特定外来生物に指定されると何が禁止されるか
特定外来生物に指定された種は、原則として:
- 飼育・栽培・保管・運搬の禁止
- 輸入の禁止
- 野外への放出・植え付けの禁止
- 販売・頒布・譲渡(無償を含む)の禁止
違反した場合は個人:3年以下の懲役または300万円以下の罰金、法人:1億円以下の罰金という厳しい罰則があります。
ペット関連の主な特定外来生物
爬虫類・両生類
- カミツキガメ(飼育不可)
- ウシガエル(一般飼育不可)
- ミシシッピアカミミガメ(2023年指定:条件付き規制)
※ ミシシッピアカミミガメ(ミドリガメ)について:2023年6月に特定外来生物に条件付きで指定されました。現在すでに飼育している個体については登録制度で継続飼育が可能ですが、新たな購入・輸入・繁殖・販売・譲渡は原則禁止です。
魚類・甲殻類
- ブルーギル・オオクチバス(ブラックバス)
- アメリカザリガニ(2023年条件付き指定)
- アカミミガメと同様に既存の家庭飼育は申請・許可・届出なしで継続可能
哺乳類
- アライグマ
- ヌートリア
- ハリネズミ4種(アフリカピグミーハリネズミ等は指定外で飼育可能)
要注意:「未指定」でも輸入規制がある種
特定外来生物に指定されていなくても、ワシントン条約(CITES)・家畜伝染病予防法・狂犬病予防法などにより輸入・所持に規制がかかる種が多数あります。購入前に必ず規制状況を確認しましょう。
「特定動物」にも注意
動物愛護法の中に「特定動物」という区分もあります。これは、咬傷・感染リスクが高いなど、人の生命・身体に危害を加える恐れのある動物を指します。

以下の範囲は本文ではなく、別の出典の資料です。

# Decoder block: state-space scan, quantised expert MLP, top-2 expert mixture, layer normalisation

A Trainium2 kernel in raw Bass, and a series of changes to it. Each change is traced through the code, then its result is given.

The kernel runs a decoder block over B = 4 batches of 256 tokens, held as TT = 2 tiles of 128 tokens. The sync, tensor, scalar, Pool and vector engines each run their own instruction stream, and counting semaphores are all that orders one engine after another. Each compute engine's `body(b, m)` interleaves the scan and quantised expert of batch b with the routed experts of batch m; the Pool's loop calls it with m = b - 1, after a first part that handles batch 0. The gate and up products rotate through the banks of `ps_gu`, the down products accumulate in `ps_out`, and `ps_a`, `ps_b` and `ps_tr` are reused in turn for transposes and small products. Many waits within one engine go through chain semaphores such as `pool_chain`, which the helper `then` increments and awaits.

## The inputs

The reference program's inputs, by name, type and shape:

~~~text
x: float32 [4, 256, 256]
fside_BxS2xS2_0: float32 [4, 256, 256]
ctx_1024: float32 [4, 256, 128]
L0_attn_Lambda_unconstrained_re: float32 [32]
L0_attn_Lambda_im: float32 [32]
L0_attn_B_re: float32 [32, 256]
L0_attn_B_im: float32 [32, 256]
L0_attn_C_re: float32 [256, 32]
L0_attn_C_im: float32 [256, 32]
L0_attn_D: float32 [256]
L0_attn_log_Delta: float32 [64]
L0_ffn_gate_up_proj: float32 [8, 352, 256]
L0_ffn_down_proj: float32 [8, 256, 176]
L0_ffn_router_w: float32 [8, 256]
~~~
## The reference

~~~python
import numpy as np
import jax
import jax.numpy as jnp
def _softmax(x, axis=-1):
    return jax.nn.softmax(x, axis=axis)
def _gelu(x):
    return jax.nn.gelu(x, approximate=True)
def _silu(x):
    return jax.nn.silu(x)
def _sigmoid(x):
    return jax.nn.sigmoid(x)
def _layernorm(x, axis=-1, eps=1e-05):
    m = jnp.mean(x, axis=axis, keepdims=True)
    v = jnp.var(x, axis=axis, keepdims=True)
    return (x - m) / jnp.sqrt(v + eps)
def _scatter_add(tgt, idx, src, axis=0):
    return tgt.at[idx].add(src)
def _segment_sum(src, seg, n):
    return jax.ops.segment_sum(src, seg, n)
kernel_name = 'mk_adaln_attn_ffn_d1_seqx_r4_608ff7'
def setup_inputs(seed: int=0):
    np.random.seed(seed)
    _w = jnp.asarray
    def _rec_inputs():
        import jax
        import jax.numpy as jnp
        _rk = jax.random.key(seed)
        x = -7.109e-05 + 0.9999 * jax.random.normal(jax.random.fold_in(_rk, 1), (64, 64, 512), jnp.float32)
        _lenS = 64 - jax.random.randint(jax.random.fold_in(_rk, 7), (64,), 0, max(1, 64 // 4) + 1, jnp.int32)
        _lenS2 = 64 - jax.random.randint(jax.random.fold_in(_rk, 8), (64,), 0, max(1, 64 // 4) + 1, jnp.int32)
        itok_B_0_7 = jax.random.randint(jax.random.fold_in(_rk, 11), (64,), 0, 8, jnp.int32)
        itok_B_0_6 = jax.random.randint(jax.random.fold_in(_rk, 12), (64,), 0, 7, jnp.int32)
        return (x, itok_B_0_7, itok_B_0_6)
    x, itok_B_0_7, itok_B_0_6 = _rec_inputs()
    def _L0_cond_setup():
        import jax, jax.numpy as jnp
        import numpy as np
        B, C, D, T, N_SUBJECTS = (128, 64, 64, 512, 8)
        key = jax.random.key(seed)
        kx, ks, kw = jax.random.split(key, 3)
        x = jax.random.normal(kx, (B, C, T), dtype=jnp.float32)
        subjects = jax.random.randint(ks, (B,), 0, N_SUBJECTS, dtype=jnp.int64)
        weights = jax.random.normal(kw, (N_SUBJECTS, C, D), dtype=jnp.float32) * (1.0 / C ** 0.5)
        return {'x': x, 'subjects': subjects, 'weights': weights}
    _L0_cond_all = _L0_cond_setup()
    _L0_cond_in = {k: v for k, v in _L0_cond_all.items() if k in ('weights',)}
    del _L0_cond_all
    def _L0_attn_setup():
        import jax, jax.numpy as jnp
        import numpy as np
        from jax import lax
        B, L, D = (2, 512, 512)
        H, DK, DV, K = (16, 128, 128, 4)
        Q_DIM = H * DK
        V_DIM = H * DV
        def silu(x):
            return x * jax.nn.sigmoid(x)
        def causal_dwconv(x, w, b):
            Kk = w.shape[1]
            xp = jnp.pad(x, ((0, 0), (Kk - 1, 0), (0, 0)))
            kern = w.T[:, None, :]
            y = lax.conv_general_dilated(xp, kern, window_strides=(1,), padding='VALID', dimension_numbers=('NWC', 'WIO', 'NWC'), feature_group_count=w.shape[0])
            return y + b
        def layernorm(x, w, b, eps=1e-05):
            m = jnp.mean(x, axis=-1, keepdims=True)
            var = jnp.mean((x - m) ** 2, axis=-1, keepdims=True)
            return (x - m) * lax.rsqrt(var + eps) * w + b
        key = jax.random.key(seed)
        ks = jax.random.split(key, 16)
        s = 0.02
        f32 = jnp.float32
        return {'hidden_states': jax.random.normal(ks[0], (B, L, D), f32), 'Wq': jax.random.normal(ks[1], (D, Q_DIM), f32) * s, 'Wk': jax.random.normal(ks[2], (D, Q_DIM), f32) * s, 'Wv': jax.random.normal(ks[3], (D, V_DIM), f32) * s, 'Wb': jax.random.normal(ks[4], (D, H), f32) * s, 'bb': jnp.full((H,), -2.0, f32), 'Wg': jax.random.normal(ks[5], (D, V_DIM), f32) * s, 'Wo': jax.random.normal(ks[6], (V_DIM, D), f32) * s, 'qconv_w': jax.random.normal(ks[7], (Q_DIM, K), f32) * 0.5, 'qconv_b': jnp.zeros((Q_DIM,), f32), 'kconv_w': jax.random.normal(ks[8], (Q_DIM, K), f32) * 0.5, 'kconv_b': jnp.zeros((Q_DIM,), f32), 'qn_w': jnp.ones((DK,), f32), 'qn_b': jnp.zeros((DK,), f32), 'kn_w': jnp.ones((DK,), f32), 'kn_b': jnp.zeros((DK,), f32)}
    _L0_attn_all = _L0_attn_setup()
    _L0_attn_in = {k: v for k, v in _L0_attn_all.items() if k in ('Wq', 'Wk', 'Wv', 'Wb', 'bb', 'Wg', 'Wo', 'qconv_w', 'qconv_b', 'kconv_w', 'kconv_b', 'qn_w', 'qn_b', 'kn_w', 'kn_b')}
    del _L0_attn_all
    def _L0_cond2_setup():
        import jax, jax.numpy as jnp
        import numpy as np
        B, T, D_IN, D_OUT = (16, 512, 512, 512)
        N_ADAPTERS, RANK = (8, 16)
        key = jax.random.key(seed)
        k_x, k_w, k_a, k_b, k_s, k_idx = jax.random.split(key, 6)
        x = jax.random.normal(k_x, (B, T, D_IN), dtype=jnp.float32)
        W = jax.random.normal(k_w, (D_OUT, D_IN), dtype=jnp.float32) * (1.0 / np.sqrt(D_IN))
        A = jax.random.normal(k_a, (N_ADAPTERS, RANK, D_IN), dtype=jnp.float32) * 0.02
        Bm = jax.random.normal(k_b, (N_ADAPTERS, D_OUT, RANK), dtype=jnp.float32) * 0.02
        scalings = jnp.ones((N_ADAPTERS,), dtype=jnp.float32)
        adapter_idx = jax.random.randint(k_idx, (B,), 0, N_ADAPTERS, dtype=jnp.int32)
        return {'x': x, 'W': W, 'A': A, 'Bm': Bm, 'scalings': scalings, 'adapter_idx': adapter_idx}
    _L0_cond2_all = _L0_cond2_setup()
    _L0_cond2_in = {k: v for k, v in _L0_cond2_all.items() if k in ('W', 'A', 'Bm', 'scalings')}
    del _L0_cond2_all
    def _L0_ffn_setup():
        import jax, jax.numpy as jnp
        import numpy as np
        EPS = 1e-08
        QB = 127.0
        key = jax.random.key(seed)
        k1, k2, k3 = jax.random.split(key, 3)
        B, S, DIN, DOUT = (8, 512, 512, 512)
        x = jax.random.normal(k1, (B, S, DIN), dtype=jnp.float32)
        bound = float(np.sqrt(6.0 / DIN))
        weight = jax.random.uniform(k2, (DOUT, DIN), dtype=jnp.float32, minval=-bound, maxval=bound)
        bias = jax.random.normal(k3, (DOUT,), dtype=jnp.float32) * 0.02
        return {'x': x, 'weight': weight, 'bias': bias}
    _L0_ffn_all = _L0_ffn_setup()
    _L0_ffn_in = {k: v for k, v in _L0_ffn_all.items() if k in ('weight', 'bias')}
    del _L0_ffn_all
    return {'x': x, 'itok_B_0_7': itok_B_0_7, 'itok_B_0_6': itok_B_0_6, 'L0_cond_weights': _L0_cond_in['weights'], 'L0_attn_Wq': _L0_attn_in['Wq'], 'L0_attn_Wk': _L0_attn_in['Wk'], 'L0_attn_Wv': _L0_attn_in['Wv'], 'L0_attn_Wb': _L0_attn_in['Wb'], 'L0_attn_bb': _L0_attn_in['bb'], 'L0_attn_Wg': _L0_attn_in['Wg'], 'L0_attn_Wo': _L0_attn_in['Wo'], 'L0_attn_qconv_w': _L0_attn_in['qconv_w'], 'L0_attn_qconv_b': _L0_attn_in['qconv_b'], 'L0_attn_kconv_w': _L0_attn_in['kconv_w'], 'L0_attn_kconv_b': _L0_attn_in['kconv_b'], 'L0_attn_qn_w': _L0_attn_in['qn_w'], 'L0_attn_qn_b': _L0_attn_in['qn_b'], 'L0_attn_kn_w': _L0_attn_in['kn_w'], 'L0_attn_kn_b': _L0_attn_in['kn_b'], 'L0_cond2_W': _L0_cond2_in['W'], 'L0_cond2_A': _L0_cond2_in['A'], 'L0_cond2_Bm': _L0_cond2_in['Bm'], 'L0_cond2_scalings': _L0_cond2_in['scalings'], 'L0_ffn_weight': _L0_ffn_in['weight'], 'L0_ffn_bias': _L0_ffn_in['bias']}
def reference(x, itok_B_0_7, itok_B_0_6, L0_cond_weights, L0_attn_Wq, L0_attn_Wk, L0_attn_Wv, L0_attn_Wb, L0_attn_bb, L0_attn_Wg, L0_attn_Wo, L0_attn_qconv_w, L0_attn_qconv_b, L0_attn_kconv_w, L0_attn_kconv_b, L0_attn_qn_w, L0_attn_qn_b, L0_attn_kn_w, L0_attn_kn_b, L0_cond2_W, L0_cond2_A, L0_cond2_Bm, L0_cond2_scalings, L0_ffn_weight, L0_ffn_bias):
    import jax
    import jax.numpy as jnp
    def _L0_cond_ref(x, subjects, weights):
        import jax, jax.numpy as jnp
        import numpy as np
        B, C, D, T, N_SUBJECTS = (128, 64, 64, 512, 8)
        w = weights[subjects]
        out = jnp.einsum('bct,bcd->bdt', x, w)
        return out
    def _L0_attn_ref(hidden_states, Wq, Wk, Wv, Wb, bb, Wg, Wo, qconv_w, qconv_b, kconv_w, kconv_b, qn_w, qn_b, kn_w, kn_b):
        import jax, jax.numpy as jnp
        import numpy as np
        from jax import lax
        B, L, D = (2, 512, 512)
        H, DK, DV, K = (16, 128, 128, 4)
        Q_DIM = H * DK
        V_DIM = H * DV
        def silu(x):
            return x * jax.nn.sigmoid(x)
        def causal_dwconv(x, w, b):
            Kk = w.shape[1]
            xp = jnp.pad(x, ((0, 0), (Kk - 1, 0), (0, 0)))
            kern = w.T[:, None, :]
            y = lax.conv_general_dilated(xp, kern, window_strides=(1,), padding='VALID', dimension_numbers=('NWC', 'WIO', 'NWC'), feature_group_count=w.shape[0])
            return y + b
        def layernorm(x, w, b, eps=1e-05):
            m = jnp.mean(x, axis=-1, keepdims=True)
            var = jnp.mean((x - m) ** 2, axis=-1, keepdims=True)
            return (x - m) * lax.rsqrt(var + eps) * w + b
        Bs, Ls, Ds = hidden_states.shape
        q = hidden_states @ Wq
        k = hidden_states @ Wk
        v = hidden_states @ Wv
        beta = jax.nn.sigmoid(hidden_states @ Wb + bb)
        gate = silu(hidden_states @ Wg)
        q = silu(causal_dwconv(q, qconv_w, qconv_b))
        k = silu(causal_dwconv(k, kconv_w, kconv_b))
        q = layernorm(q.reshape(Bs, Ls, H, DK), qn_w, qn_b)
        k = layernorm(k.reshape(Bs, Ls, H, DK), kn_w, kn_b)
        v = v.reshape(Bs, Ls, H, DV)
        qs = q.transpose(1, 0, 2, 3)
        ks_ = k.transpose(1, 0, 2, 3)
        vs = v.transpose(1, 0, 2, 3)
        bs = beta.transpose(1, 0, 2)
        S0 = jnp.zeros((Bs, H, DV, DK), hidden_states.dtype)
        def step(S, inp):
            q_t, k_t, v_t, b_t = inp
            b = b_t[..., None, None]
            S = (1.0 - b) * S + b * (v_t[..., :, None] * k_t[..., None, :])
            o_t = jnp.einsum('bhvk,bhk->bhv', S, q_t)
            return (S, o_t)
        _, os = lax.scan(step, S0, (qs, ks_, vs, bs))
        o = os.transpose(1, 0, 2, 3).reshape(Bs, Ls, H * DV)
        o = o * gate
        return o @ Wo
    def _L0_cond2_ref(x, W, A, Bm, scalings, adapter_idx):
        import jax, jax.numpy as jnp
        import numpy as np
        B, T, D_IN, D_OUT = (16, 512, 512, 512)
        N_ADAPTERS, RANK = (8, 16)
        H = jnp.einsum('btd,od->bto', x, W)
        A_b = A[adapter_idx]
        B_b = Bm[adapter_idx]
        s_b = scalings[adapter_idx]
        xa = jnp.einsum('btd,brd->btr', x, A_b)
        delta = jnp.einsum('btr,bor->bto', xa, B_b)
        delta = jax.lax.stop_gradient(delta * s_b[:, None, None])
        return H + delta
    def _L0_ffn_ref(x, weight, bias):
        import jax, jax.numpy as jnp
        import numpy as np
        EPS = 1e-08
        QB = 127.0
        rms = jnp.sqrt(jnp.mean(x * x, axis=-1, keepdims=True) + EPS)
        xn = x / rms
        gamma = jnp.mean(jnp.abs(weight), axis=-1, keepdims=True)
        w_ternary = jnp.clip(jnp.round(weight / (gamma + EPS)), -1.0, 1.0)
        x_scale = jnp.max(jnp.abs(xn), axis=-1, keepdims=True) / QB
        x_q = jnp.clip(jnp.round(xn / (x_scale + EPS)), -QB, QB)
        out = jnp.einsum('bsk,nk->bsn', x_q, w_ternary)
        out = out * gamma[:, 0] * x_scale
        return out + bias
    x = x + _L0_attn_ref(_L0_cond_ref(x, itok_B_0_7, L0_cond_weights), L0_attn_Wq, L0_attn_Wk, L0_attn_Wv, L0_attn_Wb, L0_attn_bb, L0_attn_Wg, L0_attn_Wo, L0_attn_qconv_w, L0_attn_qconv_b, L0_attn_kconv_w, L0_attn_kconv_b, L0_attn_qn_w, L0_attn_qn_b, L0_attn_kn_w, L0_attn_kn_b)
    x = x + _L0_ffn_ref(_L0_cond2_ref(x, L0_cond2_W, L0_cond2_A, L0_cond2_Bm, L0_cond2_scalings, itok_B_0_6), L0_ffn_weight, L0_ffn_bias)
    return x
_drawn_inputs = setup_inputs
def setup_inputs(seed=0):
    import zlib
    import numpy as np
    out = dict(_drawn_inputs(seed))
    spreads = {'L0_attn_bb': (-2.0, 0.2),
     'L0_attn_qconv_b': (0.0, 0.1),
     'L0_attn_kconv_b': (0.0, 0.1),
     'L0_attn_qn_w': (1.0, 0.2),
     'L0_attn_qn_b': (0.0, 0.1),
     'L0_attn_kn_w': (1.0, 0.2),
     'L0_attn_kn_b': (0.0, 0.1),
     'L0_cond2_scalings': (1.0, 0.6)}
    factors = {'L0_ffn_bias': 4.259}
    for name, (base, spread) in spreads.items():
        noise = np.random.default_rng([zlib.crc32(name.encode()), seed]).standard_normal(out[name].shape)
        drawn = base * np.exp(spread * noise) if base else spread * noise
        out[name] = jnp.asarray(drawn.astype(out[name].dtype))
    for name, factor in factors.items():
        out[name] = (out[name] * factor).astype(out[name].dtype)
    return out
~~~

2020年6月の法改正により、特定動物の愛玩(ペット)目的での新規飼育は禁止されています。動物園等の展示・研究といった目的で飼育する場合に限り都道府県知事の許可が必要で、脱走防止設備・標識の設置義務などが課されます(改正前から飼育している個体は手続きのうえ継続可)。
主な特定動物の例:
- ワニ類(全種)
- 大型ネコ科(ライオン・トラ・チーター等)
- 毒蛇(ガラガラヘビ・コブラ等)
- 大型霊長類(チンパンジー等)
ブリーダー・販売者が特に注意すべき点
ブリちょくでは、ブリーダーとして出品する際には第一種動物取扱業の登録番号の記載が求められます。これは購入者が「信頼できる業者から購入している」と確認できるようにするためです。
チェックリスト:販売活動を始める前に確認すること
- 販売する予定の種が特定外来生物・特定動物に該当しないか確認
- 継続的な販売活動を行う場合、第一種動物取扱業の登録を完了させる
- 犬・猫の場合、生後56日(8週間)を超えてから販売する
- マイクロチップ義務化対応(犬・猫)
- 飼育環境が数値規制(飼育可能頭数・ケージサイズ等)を満たしているか確認
まとめ
ペット飼育・繁殖・販売に関わる日本の主要な法律は、動物と人間が共存するための大切なルールです。「知らなかった」では済まない厳しい罰則も設けられているため、活動を始める前にしっかり確認しましょう。